─── Input data

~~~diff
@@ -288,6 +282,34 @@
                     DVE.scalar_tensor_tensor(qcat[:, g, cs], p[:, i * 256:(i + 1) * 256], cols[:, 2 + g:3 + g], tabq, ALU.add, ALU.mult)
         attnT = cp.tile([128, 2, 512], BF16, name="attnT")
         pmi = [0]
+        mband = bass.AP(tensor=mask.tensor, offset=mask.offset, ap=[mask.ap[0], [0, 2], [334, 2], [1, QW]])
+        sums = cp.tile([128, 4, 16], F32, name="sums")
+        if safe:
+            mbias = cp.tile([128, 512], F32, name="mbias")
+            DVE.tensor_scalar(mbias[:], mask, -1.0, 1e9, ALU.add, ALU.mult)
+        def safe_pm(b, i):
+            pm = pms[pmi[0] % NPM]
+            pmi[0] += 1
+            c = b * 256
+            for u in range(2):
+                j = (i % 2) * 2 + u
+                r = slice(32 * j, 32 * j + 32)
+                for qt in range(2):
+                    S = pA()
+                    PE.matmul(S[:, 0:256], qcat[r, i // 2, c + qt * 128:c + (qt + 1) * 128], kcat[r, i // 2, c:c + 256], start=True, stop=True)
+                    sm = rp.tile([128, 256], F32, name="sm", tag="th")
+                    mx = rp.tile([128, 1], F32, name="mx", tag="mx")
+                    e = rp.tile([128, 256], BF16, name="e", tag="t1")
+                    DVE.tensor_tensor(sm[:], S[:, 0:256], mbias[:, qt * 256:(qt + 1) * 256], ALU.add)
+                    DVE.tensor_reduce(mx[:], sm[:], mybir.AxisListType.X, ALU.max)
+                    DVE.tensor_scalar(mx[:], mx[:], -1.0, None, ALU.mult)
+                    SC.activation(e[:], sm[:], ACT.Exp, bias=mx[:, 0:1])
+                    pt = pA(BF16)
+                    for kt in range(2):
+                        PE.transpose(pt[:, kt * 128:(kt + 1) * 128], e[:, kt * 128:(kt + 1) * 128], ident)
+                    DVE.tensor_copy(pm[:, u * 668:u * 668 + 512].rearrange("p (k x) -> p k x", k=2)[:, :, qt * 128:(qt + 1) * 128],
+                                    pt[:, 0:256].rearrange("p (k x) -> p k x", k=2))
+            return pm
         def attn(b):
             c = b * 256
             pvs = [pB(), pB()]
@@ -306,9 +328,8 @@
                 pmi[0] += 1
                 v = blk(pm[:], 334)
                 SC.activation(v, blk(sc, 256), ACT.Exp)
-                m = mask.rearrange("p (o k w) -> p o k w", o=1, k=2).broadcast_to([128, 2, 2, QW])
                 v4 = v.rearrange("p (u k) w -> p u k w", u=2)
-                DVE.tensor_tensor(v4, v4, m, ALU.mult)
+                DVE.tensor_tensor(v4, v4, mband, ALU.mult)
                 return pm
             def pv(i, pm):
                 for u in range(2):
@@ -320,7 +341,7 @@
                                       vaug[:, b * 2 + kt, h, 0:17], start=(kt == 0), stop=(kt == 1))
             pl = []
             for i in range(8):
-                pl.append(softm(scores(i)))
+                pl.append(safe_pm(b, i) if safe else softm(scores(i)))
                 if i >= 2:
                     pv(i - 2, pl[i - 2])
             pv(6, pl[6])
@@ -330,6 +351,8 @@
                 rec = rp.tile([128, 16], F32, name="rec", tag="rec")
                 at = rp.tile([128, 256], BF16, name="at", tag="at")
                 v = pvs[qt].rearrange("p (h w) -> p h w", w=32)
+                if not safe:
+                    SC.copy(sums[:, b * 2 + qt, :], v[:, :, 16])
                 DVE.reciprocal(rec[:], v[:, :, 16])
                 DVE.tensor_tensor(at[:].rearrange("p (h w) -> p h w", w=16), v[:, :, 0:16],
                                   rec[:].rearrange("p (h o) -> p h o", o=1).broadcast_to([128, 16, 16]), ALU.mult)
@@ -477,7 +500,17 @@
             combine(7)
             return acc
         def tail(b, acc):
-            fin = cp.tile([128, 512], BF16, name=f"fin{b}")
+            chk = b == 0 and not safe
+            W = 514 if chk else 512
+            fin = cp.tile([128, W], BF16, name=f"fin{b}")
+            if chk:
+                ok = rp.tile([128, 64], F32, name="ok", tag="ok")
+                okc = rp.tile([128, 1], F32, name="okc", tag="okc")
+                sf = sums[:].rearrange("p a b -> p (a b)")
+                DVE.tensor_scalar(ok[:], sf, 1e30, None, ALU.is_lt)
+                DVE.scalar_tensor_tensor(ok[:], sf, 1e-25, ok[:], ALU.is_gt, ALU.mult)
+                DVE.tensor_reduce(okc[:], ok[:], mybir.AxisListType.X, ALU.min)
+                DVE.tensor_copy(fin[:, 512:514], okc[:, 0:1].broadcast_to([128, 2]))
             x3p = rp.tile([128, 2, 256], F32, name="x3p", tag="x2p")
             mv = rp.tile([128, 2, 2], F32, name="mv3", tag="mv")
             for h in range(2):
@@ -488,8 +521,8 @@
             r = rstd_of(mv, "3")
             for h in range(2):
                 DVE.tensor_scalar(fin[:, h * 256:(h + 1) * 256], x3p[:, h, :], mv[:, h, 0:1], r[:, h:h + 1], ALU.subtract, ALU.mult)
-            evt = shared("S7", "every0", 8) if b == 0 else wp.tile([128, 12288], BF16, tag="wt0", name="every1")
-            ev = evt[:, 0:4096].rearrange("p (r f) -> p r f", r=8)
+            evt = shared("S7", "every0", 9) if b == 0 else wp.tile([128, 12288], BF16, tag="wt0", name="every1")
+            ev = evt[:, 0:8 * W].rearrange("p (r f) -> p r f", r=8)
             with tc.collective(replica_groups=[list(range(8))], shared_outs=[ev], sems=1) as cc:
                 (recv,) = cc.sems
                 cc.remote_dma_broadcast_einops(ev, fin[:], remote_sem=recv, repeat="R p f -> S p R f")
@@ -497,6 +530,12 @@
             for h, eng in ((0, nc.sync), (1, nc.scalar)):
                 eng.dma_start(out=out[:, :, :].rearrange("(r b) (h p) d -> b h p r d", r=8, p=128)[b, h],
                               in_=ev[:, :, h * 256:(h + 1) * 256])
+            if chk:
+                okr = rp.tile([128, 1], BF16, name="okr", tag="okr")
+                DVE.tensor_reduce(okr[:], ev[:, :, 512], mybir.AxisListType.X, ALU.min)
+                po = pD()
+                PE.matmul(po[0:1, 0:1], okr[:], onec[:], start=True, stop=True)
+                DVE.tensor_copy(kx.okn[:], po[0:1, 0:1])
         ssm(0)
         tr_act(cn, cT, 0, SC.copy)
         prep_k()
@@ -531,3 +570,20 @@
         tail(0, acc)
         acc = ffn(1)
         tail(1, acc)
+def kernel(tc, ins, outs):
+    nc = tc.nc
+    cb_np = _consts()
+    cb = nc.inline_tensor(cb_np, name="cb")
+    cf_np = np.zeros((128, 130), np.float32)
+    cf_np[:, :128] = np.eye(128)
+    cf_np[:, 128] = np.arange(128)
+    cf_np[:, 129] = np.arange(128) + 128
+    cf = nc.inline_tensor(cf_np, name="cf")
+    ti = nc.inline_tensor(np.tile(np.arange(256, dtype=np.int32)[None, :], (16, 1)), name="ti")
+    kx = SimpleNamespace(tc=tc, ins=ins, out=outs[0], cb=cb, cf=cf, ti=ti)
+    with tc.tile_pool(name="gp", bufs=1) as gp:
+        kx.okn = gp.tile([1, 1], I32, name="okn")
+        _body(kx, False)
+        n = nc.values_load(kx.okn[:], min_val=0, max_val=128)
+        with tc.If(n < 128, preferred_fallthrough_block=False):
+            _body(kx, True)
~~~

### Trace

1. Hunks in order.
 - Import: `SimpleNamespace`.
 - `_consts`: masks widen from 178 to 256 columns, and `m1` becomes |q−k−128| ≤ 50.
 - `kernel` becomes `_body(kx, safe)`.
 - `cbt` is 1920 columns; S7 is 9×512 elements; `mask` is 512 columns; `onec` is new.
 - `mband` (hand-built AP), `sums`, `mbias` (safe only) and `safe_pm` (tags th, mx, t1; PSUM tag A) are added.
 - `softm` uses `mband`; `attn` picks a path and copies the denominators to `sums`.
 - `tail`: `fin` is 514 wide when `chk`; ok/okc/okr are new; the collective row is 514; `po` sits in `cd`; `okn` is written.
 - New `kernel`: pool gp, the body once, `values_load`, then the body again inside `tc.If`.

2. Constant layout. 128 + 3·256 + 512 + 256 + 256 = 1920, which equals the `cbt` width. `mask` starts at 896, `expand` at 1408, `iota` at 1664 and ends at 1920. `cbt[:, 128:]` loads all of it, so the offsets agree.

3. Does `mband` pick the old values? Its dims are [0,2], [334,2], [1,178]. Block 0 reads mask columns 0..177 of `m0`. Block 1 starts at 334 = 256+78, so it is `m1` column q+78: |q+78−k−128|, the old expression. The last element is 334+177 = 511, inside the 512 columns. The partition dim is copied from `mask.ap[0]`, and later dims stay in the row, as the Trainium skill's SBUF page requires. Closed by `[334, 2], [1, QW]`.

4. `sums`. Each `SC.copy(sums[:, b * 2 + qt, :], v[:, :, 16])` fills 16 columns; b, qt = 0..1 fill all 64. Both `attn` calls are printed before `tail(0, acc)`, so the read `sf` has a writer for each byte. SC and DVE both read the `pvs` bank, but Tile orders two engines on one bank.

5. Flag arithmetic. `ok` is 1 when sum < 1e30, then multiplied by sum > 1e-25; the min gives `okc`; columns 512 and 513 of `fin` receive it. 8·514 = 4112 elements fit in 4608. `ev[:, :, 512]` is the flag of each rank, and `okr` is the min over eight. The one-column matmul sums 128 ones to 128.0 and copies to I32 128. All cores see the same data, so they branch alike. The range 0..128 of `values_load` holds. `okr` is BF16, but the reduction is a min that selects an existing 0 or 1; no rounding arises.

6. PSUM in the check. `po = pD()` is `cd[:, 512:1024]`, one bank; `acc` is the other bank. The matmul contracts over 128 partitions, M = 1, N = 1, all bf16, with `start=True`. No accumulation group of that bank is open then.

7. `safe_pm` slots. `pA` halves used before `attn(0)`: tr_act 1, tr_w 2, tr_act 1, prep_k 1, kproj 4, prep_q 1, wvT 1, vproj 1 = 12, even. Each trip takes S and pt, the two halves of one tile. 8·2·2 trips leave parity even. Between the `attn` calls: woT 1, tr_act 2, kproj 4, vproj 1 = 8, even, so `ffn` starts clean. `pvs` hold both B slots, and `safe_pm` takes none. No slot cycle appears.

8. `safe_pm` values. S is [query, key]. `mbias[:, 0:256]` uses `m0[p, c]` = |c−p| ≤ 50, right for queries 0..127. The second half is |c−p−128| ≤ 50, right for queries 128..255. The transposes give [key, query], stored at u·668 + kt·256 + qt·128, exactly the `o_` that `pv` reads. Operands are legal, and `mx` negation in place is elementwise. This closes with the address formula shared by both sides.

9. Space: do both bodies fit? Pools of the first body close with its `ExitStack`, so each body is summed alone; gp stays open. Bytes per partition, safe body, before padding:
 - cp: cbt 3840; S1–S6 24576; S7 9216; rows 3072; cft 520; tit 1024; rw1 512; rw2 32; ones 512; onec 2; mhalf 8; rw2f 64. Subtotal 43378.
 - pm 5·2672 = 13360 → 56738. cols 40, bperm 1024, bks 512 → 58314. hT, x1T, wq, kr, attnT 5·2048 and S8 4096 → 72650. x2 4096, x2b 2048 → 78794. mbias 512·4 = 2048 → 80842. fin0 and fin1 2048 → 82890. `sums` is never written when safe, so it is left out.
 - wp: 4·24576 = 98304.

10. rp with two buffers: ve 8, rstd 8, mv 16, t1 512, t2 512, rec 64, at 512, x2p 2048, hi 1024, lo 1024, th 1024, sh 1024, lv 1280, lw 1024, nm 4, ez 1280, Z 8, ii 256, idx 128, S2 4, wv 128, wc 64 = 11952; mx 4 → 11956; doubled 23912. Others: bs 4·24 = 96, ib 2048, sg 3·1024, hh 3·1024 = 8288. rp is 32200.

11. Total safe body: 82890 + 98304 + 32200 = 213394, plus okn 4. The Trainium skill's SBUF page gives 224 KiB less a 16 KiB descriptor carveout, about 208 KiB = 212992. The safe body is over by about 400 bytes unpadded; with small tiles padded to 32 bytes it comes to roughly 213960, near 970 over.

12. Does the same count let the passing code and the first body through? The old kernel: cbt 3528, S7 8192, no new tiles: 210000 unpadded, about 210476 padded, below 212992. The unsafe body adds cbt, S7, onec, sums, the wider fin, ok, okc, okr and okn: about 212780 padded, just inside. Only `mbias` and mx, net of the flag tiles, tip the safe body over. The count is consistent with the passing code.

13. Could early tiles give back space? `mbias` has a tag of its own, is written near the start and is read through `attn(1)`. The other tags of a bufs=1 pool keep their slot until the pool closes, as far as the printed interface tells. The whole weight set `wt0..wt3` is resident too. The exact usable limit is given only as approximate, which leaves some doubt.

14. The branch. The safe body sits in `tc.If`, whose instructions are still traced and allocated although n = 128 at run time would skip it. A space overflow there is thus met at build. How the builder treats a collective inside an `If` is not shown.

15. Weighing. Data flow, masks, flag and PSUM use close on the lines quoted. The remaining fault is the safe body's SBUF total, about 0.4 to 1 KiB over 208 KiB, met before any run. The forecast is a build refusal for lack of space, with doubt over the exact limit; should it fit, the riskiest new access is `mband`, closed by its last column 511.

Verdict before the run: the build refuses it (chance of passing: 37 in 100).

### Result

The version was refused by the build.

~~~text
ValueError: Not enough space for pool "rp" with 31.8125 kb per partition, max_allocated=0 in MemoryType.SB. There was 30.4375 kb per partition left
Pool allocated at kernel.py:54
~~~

──────

▸ **Assignment**
Set down, exactly as they appear above, all lines from the one that has "- pm 5·2672" down to the one that has "11. Total safe", including those two and no others.

▸ **Answer for the task**
 - pm 5·2672 = 13360 → 56738. cols 40, bperm 1024, bks 512 → 58314. hT, x1T, wq, kr, attnT 5·2048 and S8 4096 → 72650. x2 4096, x2b 2048 → 78794. mbias 512·4 = 2048 → 80842. fin0 and fin1 2048 → 82890. `sums` is never written when safe, so it is left out.
 - wp: 4·24576 = 98304.

10. rp with two buffers: ve 8, rstd 8, mv 16, t1 512, t2 512, rec 64, at 512, x2p 2048, hi 1024, lo 1024, th 1024, sh 1024, lv 1280, lw 1024, nm 4, ez 1280, Z 8, ii 256, idx 128, S2 4, wv 128, wc 64 = 11952; mx 4 → 11956; doubled 23912. Others: bs 4·24 = 96, ib 2048, sg 3·1024, hh 3·1024 = 8288. rp is 32200.

11. Total safe body: 82890 + 98304 + 32200 = 213394, plus okn 4. The Trainium skill's SBUF page gives 224 KiB less a 16 KiB descriptor carveout, about 208 KiB = 212992. The safe body is over by about 400 bytes unpadded; with small tiles padded to 32 bytes it comes to roughly 213960, near 970 over.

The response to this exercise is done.